Effect of solid loading and particle size on the phase holdup distribution and bubble behaviour in a pilot-scale slurry bubble column

Complexities in the hydrodynamics of slurry bubble columns lead to noticeable uncertainty in the design and scale-up of these multiphase reactors. Knowledge of local hydrodynamics can alleviate this problem. The effect of solids properties on the local hydrodynamic parameters isa critical subject where the lack of knowledge is undeniable. In the present study, optical fiber probes were used to study the effect of par-ticle size and concentration on the solids and gas distribution inside the bubble column. A pilot-scale cylindrical bubble column 270 cm in height and 29.2 cm in diameter was employed. Glass beads with various mean diameters (35, 71, 156 mm) and 1, 3 and 5 vol% were added to tap water in order to make the slurry phase. Air with a wide range of superficial gas velocities (up to 20 cm/s) was injected into the slurry phase. The results demonstrated that the solid particles' radial and axial distributions were not uniform in the column. Solids concentration showed a local maximum in the near-wall region.

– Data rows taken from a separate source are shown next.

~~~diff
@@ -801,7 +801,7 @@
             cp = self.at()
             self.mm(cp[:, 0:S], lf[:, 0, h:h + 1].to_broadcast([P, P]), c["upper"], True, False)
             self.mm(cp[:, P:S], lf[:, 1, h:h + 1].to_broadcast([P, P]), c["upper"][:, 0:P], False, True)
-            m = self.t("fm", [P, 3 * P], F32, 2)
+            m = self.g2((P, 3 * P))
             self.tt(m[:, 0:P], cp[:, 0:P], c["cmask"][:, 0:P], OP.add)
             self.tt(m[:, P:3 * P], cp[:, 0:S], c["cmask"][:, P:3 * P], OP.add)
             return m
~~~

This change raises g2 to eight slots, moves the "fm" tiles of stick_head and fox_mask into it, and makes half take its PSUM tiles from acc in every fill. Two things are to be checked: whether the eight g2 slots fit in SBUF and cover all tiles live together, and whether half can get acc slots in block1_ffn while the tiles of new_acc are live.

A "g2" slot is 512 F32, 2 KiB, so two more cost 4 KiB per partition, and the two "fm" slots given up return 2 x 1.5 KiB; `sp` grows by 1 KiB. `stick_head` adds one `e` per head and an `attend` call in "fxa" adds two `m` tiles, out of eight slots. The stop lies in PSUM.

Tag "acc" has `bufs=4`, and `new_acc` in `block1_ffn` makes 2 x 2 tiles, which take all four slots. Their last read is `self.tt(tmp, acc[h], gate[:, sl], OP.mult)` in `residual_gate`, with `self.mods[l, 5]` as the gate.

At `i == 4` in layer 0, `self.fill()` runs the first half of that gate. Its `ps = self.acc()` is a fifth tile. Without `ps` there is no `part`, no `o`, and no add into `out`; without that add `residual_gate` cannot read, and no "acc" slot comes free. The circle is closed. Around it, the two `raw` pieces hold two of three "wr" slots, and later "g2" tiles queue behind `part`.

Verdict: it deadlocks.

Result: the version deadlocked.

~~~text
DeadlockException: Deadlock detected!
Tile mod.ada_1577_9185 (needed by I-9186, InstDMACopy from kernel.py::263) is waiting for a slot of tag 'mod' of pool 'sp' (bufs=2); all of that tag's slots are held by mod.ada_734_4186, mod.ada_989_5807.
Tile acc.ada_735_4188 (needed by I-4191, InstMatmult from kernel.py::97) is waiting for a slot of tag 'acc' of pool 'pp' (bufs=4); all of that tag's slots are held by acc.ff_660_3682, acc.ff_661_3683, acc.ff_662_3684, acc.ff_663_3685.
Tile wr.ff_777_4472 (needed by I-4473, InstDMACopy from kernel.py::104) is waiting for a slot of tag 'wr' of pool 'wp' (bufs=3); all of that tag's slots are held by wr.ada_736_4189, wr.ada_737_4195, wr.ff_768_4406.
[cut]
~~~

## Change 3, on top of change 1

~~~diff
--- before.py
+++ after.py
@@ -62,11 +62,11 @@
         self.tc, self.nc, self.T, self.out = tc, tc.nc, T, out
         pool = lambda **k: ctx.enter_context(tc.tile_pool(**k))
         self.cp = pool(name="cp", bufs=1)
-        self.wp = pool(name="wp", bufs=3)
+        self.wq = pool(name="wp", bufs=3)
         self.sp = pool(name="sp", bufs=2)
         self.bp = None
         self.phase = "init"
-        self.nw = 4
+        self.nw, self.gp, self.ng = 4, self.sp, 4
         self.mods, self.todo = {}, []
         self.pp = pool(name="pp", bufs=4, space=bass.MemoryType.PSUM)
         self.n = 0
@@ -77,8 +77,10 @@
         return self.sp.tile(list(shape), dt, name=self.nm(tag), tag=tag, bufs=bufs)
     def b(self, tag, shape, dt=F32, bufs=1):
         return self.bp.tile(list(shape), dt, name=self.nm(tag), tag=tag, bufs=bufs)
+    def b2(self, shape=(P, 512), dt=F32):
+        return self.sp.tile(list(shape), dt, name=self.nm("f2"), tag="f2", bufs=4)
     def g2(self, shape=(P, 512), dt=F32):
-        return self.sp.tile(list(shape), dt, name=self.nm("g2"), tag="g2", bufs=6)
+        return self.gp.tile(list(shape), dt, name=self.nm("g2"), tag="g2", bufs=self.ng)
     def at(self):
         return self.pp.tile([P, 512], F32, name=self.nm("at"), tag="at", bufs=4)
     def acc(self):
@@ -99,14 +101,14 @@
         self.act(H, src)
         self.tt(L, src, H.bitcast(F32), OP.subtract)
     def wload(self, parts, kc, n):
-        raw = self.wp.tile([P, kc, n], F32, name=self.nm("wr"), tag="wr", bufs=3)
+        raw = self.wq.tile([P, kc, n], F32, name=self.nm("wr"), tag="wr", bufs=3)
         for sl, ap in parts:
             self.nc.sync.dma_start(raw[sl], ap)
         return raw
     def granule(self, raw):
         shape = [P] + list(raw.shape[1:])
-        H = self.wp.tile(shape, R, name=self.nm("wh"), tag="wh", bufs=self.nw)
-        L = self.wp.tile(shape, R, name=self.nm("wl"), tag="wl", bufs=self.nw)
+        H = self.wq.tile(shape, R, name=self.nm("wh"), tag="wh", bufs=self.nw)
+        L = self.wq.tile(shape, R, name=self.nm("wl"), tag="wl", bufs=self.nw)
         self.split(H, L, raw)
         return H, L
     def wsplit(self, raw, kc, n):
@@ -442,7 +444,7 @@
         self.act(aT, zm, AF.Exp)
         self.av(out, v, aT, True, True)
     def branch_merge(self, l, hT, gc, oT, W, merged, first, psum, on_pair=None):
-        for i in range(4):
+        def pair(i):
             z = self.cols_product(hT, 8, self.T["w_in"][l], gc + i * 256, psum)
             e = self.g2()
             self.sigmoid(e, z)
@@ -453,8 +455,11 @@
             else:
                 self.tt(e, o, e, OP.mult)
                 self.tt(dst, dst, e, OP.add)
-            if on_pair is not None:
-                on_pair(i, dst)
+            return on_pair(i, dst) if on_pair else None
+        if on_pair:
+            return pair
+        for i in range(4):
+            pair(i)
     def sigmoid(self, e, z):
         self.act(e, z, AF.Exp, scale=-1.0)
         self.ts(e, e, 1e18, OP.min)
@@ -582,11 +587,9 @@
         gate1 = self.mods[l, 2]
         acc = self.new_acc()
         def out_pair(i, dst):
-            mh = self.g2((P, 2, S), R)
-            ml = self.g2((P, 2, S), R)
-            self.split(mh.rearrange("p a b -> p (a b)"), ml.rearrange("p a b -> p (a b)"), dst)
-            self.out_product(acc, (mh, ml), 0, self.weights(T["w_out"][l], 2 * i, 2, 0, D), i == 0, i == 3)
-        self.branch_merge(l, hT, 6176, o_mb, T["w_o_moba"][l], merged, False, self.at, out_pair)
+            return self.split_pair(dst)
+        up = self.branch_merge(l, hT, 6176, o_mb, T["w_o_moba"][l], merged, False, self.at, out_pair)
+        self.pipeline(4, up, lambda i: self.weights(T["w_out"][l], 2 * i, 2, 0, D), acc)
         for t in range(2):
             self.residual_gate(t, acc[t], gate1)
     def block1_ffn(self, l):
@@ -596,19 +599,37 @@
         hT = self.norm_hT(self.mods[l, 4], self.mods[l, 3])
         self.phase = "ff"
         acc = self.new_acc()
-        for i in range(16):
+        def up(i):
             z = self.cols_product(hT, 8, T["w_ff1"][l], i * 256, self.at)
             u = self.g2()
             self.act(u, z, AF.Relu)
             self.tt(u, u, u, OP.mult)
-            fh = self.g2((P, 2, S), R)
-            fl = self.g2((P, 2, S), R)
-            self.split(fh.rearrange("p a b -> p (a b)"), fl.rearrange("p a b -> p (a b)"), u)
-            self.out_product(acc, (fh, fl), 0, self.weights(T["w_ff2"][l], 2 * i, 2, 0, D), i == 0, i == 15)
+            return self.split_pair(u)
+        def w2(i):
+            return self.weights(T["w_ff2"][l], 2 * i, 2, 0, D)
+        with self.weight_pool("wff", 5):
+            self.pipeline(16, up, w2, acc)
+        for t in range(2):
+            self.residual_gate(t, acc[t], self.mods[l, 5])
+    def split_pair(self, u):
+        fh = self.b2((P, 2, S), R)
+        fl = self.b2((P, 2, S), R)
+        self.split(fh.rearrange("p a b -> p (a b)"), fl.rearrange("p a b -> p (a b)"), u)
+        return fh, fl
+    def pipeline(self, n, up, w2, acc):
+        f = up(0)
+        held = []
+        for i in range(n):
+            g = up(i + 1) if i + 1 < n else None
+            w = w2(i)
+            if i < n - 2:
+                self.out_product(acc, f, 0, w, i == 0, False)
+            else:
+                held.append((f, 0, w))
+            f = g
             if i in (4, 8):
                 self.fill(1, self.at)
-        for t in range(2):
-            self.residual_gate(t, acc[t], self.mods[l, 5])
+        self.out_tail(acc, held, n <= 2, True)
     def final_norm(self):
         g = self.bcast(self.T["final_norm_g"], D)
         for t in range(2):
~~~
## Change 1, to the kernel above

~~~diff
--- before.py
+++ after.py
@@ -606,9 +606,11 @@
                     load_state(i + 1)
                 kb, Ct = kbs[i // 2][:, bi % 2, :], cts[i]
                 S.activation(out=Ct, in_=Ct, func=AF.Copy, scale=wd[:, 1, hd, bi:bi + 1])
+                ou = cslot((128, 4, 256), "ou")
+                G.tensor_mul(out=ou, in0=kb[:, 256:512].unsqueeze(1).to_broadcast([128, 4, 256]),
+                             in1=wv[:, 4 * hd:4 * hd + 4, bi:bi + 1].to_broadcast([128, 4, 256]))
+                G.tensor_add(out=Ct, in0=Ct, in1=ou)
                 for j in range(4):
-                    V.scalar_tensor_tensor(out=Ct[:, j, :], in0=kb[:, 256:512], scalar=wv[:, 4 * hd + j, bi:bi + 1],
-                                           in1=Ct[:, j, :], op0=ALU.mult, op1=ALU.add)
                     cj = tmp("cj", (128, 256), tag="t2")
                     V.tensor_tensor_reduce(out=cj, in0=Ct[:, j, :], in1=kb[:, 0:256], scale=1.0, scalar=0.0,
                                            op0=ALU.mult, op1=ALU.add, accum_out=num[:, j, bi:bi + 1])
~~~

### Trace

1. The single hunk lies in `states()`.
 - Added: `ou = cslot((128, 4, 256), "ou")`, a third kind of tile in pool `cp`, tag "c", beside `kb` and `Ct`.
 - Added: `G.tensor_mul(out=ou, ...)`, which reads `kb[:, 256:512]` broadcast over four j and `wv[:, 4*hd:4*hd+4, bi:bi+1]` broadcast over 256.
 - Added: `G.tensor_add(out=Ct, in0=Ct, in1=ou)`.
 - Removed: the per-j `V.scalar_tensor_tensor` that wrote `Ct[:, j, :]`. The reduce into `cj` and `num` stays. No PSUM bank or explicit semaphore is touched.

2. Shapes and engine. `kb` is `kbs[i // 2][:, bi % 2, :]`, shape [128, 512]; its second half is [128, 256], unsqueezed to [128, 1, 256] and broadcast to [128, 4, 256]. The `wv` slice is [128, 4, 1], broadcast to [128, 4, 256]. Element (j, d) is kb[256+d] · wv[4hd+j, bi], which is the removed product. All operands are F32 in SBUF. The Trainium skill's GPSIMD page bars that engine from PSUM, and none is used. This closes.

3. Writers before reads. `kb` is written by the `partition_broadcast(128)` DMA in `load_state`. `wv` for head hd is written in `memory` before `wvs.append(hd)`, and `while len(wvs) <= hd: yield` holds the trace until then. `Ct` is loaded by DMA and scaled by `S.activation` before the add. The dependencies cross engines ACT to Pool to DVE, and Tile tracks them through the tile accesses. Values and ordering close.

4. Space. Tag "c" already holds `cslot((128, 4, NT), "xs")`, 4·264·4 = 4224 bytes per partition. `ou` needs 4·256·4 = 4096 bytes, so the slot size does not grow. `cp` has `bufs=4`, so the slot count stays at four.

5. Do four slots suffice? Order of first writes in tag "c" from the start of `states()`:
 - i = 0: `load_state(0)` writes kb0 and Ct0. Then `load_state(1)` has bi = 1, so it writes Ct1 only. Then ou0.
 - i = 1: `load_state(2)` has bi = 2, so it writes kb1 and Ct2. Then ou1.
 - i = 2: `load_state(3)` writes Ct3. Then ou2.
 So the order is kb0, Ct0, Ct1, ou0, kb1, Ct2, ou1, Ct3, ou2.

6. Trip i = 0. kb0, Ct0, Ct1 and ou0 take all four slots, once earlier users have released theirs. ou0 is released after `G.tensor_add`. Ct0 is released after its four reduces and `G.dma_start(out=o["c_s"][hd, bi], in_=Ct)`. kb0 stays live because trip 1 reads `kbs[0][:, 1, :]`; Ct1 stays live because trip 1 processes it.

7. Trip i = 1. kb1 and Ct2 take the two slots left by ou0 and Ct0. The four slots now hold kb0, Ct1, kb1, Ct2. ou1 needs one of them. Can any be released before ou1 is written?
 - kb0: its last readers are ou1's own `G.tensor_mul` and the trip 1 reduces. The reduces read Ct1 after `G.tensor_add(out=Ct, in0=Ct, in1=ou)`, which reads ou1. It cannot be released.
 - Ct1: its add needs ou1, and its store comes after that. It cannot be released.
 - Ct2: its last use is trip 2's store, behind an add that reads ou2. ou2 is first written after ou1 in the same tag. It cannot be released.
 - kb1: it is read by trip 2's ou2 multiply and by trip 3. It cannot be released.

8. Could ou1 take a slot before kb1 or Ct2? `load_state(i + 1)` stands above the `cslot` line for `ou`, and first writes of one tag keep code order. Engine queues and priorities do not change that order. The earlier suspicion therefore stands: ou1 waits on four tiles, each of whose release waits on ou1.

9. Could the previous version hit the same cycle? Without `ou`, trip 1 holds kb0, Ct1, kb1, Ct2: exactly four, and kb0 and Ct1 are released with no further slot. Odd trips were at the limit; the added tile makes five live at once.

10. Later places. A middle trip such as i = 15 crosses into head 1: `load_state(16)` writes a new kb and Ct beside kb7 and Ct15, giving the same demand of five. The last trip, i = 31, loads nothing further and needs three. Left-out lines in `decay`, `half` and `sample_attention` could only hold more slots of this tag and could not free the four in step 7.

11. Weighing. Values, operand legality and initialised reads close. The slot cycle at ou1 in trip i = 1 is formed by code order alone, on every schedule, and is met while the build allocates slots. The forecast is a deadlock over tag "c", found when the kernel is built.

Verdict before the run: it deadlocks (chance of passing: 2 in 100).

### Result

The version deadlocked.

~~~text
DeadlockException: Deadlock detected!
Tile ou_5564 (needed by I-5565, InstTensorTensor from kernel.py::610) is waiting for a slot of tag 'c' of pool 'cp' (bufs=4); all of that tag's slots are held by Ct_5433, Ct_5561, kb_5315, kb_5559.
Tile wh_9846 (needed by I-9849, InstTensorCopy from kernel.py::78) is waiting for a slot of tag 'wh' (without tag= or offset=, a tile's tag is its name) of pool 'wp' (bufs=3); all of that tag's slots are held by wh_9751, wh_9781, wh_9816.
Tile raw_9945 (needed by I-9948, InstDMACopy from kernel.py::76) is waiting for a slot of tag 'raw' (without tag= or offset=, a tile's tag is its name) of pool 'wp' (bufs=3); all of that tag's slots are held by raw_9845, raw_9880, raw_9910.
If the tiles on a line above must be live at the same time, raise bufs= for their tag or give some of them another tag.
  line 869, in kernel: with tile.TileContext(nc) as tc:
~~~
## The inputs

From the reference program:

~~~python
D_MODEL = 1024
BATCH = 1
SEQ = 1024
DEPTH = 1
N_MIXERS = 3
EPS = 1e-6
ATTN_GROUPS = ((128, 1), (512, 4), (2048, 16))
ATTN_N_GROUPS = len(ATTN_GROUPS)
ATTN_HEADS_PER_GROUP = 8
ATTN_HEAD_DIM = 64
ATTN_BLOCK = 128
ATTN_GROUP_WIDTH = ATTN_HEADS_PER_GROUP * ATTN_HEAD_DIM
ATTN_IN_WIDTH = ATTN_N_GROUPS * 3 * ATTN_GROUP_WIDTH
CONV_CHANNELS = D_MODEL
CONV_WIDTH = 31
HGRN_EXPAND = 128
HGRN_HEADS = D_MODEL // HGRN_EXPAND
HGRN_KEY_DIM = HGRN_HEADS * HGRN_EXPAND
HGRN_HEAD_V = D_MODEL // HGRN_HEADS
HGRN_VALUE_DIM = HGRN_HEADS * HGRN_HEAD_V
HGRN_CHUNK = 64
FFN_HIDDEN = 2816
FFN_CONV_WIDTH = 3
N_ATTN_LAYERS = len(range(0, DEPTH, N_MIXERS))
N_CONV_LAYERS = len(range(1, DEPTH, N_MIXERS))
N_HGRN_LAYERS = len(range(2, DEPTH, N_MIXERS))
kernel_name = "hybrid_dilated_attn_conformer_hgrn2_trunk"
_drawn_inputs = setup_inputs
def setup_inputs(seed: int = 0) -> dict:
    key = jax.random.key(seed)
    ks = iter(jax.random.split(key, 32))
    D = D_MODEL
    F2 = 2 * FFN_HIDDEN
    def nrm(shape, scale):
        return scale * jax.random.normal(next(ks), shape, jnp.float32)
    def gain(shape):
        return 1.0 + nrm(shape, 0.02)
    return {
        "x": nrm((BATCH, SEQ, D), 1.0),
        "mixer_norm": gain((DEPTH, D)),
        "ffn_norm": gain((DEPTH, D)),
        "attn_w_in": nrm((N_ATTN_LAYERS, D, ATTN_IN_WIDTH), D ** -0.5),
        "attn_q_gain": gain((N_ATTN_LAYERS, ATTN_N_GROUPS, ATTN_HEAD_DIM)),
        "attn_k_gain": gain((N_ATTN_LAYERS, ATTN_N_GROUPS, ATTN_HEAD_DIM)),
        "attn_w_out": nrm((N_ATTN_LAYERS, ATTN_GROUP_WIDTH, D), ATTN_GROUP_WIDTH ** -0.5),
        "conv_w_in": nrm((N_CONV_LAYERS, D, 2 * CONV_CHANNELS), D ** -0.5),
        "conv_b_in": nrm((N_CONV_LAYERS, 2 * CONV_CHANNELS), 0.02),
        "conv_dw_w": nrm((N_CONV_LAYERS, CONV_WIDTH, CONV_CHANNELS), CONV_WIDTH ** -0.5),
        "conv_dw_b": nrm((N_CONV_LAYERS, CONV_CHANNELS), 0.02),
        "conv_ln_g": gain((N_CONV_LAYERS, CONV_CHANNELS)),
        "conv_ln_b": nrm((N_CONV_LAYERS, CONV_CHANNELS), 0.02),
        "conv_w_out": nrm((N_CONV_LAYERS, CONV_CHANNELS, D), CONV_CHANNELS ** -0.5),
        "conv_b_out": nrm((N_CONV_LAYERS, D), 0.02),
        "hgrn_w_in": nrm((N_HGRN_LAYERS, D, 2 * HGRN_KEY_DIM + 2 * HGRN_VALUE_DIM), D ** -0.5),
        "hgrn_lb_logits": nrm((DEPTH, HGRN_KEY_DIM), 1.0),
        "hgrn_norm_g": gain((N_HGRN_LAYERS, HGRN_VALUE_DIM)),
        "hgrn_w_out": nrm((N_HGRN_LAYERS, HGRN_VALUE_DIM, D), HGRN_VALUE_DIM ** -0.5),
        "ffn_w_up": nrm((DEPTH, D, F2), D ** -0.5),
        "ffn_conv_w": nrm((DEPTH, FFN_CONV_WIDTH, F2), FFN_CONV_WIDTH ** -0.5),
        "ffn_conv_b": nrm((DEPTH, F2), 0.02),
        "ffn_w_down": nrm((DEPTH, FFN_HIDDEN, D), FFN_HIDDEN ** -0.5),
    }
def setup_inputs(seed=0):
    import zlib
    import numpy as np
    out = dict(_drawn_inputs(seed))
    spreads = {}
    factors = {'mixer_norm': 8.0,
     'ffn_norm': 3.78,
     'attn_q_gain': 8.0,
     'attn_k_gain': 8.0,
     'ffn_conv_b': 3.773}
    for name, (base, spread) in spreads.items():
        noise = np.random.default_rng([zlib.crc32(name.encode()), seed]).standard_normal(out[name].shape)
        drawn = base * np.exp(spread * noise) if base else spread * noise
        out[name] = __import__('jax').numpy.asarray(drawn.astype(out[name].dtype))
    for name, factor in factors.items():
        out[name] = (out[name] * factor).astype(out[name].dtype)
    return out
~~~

Gas holdup had a parabolic shape except for large particles at high solids concentration in which the maxi-mum of the gas holdup was observed at the sides rather than the centerline. The variations in the pres -sure fluctuations revealed that the particle size decrease led to an increase in the bubble size; however, the initial bubble size was independent of the particle size. Moreover, the increase in the solids concen-tration resulted in an increase in the gas holdup in the homogeneous flow regime; and a decrease in the heterogeneous one. Finally, a predictive model that can estimate the radial and axial solids distributions in the slurry bubble column is presented. (c) 2021 Elsevier Ltd. All rights reserved.

Automated summary

The complexities in the hydrodynamics of slurry bubble columns create uncertainty in reactor design and scale-up. Understanding local hydrodynamics can help alleviate this issue. The effect of solids properties on the local hydrodynamic parameters is a critical subject of study, with experiments showing non-uniform distribution of solid particles and gas holdup in the column.